*Goal of the exercise*:
Count the lines in the data below holding the string "parts" and write the total by itself.

Segment Open

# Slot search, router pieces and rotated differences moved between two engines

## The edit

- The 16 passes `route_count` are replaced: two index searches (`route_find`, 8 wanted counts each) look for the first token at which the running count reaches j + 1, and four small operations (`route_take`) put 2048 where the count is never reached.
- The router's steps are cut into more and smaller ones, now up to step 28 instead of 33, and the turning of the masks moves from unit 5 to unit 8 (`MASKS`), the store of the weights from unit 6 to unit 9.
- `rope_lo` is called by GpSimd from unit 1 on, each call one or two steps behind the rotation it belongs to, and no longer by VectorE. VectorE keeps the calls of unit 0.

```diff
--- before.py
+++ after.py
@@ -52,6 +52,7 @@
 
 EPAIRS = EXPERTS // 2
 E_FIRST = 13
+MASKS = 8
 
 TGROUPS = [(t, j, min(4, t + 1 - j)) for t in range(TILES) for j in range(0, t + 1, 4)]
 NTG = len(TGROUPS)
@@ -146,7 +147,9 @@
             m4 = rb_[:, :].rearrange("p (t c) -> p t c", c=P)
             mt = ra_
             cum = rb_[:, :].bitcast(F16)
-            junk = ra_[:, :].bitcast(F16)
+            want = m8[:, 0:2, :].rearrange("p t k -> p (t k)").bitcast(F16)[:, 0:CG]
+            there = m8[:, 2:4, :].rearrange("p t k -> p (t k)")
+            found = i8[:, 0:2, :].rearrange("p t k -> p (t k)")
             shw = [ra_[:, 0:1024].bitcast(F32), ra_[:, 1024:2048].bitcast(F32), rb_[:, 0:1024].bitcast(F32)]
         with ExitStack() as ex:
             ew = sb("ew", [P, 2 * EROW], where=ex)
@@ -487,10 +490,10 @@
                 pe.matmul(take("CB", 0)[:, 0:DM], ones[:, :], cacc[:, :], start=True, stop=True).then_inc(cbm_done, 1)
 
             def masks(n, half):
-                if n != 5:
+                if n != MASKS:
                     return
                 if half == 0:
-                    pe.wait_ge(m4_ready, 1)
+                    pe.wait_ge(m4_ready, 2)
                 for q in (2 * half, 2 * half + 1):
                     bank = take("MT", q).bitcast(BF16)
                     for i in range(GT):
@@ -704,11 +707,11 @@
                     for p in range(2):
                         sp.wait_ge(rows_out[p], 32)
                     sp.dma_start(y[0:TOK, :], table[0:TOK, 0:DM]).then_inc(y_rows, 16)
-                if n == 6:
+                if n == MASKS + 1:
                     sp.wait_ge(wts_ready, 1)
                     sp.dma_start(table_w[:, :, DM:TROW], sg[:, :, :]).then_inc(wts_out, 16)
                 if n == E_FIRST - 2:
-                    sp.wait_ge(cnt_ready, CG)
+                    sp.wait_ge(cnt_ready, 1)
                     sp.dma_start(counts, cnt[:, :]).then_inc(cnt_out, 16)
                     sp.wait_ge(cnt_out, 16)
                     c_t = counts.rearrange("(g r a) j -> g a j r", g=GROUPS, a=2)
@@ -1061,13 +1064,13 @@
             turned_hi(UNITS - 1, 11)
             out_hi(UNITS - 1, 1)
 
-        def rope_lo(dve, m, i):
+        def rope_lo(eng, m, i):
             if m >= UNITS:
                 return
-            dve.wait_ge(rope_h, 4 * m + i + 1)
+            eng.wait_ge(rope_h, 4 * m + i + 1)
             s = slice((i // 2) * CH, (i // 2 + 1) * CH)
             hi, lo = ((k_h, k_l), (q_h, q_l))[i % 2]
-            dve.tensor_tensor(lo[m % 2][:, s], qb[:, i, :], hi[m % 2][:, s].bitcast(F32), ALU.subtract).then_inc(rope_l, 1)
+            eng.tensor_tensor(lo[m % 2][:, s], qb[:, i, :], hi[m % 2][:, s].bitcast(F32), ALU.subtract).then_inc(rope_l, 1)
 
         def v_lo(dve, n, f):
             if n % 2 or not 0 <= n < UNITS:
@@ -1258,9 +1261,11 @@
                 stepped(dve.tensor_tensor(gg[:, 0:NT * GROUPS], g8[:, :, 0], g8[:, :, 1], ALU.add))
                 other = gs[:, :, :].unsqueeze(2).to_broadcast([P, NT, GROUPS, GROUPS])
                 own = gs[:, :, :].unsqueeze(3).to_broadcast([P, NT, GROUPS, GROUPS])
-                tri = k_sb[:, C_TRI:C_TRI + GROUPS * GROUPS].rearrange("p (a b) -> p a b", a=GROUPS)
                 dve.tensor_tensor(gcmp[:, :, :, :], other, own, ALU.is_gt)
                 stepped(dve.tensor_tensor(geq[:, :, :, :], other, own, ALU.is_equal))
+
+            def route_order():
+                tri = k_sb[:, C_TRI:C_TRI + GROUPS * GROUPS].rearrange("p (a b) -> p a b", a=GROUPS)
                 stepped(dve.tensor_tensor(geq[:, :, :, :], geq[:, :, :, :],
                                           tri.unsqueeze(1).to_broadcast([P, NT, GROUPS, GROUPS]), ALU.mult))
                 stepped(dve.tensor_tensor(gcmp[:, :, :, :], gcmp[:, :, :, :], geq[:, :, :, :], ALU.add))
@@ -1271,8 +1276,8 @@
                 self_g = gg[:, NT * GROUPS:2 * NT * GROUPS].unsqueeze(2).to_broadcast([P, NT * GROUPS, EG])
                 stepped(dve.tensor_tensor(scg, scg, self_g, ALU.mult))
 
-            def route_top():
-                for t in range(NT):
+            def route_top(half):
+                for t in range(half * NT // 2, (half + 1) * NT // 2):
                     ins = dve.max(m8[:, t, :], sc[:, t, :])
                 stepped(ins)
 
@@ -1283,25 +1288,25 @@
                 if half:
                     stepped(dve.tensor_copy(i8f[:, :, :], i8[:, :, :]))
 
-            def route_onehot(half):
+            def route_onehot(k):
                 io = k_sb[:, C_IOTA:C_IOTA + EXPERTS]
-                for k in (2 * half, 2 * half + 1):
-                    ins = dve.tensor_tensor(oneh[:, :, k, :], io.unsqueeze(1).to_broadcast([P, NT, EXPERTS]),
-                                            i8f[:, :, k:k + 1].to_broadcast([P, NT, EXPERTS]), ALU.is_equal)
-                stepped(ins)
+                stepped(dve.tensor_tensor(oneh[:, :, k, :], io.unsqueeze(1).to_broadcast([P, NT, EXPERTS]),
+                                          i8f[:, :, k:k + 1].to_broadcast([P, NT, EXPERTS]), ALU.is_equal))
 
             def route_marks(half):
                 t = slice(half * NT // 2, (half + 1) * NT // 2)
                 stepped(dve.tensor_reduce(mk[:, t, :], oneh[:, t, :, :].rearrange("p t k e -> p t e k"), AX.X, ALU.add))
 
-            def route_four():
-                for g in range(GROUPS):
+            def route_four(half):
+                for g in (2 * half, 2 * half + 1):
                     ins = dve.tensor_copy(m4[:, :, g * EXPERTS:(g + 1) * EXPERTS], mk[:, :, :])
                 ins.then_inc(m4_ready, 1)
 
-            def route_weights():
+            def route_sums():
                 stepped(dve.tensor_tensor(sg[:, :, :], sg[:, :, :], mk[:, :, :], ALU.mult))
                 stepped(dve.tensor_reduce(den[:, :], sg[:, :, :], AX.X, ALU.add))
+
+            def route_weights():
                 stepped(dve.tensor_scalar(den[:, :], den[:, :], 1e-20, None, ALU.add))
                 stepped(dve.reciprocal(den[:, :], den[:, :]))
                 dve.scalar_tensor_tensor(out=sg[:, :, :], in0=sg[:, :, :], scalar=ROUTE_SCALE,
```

Segment Closed
Segment Open

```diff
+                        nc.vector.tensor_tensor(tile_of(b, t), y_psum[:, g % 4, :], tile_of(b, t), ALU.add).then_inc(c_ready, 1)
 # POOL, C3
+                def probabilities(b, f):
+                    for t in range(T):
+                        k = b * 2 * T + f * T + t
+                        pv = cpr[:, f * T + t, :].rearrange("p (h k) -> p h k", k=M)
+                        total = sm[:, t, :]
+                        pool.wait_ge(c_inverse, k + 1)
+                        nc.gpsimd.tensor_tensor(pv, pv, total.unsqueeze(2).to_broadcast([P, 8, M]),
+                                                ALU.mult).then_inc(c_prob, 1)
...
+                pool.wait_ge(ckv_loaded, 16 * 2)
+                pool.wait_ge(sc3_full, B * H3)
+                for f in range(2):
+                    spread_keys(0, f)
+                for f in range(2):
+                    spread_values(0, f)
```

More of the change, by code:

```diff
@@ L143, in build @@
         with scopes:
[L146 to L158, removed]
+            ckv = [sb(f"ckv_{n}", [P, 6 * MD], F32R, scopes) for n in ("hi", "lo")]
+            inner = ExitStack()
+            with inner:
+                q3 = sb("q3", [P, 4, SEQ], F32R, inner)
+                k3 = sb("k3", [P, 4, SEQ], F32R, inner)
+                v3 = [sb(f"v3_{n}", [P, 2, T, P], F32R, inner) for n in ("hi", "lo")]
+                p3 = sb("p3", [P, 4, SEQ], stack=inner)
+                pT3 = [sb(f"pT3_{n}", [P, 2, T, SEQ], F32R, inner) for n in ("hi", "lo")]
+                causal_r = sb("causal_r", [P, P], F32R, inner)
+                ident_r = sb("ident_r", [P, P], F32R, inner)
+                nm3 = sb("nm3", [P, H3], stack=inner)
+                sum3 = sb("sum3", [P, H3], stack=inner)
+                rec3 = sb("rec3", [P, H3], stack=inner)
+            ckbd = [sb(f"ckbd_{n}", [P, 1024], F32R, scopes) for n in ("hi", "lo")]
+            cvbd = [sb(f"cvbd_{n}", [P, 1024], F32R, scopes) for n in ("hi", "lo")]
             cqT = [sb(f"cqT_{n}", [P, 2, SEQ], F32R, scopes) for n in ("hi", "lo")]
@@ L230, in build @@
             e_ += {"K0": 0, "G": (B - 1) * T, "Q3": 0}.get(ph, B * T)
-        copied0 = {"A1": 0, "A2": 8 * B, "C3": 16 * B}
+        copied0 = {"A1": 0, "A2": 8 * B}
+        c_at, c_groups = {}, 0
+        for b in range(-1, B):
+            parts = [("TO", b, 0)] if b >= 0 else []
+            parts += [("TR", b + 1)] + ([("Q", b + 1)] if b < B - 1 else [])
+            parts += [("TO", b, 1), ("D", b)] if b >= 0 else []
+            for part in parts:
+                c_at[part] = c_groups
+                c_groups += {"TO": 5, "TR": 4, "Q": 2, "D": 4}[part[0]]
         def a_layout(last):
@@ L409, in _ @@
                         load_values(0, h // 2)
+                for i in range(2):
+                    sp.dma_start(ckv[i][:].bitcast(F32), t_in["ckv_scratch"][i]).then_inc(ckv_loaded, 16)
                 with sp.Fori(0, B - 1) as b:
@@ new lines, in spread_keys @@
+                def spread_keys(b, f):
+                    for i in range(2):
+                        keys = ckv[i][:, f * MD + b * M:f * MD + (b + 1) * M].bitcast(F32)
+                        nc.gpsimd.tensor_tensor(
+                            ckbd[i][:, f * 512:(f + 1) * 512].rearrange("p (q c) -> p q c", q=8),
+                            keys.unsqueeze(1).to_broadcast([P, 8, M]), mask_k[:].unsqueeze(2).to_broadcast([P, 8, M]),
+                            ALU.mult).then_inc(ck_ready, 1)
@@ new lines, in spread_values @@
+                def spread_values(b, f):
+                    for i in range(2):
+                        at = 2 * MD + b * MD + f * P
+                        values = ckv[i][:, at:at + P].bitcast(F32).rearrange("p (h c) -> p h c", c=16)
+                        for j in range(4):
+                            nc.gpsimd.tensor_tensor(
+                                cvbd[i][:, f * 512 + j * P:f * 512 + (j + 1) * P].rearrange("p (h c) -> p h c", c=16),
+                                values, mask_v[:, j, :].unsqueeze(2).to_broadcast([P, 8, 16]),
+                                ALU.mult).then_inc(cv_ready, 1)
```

Segment Closed

*Your solution*:
4